§ Try it: Write out every line below that contains "ordered".

§ Information provided:
□ □ □ □ □

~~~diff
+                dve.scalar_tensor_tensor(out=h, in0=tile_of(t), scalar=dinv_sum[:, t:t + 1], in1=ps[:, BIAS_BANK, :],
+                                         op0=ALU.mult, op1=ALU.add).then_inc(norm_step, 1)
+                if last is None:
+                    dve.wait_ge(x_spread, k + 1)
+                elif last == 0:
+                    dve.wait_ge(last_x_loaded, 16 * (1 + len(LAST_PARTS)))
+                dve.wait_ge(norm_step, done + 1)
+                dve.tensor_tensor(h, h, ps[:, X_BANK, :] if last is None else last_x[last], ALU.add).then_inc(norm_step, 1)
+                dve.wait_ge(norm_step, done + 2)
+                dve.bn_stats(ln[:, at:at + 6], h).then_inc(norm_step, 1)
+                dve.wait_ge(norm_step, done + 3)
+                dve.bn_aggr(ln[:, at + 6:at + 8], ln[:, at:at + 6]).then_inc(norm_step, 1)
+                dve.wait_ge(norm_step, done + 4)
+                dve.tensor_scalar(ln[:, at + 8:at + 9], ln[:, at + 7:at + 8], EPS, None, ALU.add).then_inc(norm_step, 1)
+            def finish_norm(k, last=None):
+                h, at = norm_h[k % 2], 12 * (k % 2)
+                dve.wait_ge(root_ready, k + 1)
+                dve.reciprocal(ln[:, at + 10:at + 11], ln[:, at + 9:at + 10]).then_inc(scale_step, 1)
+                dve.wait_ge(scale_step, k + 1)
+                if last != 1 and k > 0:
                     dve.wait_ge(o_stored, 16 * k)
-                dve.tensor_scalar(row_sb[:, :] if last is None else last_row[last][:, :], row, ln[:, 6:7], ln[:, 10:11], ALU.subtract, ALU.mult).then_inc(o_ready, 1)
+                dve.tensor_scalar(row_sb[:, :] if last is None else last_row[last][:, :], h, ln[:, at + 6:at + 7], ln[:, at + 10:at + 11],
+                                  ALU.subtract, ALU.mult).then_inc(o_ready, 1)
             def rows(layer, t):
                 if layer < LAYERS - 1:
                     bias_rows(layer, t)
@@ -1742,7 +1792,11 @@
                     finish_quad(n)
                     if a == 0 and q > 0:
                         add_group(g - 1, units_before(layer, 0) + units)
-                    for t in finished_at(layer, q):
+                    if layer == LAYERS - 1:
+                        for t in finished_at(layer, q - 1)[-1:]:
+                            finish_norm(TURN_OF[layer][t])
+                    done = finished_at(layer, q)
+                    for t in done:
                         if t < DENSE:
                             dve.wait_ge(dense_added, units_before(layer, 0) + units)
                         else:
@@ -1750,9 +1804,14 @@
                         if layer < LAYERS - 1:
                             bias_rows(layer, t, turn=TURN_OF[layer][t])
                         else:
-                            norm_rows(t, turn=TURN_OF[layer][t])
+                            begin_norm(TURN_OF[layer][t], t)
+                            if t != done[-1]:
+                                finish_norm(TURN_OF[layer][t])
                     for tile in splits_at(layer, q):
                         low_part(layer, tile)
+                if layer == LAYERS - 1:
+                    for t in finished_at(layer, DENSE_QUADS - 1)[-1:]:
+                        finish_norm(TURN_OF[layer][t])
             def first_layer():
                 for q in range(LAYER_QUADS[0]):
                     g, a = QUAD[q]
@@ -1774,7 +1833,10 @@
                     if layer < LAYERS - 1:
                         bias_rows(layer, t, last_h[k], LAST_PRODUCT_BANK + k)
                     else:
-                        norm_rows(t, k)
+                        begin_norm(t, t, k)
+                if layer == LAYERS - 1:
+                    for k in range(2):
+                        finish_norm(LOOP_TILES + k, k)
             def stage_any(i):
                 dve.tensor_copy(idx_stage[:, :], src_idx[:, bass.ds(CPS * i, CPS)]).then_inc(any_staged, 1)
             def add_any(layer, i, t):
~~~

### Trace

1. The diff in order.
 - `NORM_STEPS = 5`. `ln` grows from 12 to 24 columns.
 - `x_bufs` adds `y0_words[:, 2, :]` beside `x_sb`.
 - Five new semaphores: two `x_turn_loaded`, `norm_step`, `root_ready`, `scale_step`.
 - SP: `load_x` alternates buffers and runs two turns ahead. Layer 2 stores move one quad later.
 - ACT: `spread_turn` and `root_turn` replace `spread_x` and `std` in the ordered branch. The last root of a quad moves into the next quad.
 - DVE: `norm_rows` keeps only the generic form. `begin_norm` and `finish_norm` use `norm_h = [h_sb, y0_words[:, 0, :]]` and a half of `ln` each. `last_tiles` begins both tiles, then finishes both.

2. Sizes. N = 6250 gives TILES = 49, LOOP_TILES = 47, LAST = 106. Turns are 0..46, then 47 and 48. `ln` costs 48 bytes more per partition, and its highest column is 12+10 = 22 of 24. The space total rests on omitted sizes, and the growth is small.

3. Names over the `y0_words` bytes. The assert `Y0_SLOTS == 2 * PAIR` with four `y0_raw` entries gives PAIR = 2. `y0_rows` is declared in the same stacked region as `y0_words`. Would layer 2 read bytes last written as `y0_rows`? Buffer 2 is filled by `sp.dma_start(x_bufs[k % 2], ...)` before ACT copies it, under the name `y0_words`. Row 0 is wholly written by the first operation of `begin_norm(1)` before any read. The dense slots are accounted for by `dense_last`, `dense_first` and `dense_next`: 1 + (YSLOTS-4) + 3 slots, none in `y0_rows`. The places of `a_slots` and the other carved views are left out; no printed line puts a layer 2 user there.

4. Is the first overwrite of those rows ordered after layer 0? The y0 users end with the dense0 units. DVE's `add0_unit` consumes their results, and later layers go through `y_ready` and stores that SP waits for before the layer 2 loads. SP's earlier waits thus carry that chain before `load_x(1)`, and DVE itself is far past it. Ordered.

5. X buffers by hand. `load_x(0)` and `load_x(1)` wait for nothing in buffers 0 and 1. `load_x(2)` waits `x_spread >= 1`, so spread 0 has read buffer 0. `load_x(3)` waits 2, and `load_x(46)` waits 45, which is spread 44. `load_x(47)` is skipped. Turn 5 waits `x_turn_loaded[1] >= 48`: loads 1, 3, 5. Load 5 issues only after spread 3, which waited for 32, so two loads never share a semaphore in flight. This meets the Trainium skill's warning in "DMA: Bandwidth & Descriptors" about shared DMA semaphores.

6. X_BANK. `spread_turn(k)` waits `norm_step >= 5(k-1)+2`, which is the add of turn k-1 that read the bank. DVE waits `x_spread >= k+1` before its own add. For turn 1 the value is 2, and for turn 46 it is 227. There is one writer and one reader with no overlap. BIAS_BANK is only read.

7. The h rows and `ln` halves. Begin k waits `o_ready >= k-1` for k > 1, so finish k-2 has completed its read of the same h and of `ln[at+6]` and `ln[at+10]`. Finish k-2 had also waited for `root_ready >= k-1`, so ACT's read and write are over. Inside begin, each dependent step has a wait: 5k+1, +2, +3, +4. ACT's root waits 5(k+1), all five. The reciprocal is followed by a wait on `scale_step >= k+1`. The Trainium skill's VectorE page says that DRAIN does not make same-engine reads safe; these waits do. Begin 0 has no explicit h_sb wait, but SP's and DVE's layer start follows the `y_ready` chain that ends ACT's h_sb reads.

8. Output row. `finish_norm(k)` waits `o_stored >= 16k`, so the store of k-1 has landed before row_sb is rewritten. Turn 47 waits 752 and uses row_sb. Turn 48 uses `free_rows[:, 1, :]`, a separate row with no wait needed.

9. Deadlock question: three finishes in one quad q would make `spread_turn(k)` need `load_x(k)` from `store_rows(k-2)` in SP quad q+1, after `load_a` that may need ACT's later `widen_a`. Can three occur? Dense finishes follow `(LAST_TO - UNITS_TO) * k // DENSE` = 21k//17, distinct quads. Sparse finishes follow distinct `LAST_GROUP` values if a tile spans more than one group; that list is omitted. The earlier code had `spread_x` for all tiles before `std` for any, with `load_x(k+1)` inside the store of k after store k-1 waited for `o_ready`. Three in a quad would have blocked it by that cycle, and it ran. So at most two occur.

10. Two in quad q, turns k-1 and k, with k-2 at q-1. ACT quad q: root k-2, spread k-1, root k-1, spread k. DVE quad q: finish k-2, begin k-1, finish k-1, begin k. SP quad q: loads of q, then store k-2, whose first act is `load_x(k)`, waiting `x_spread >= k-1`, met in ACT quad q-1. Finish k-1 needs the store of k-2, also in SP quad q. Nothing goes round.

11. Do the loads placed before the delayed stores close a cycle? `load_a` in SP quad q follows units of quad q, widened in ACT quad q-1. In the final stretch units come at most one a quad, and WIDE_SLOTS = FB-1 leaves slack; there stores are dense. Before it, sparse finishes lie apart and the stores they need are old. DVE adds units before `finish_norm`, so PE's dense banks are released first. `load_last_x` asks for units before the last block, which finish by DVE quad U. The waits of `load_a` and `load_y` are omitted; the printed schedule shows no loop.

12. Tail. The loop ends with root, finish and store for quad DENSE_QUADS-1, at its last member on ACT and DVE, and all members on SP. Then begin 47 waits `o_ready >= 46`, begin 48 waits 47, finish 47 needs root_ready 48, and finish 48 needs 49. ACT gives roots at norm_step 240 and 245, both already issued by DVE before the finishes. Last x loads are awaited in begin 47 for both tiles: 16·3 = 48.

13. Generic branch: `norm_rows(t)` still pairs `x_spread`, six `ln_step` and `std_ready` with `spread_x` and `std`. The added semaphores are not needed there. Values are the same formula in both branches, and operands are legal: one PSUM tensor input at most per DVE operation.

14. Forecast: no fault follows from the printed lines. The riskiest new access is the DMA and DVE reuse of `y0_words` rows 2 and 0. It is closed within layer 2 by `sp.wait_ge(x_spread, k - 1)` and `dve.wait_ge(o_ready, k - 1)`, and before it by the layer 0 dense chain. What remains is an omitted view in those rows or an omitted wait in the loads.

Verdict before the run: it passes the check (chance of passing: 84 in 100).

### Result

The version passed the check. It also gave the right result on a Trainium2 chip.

□ □ □ □ □

§ The completed task:
 - ACT: `spread_turn` and `root_turn` replace `spread_x` and `std` in the ordered branch. The last root of a quad moves into the next quad.
4. Is the first overwrite of those rows ordered after layer 0? The y0 users end with the dense0 units. DVE's `add0_unit` consumes their results, and later layers go through `y_ready` and stores that SP waits for before the layer 2 loads. SP's earlier waits thus carry that chain before `load_x(1)`, and DVE itself is far past it. Ordered.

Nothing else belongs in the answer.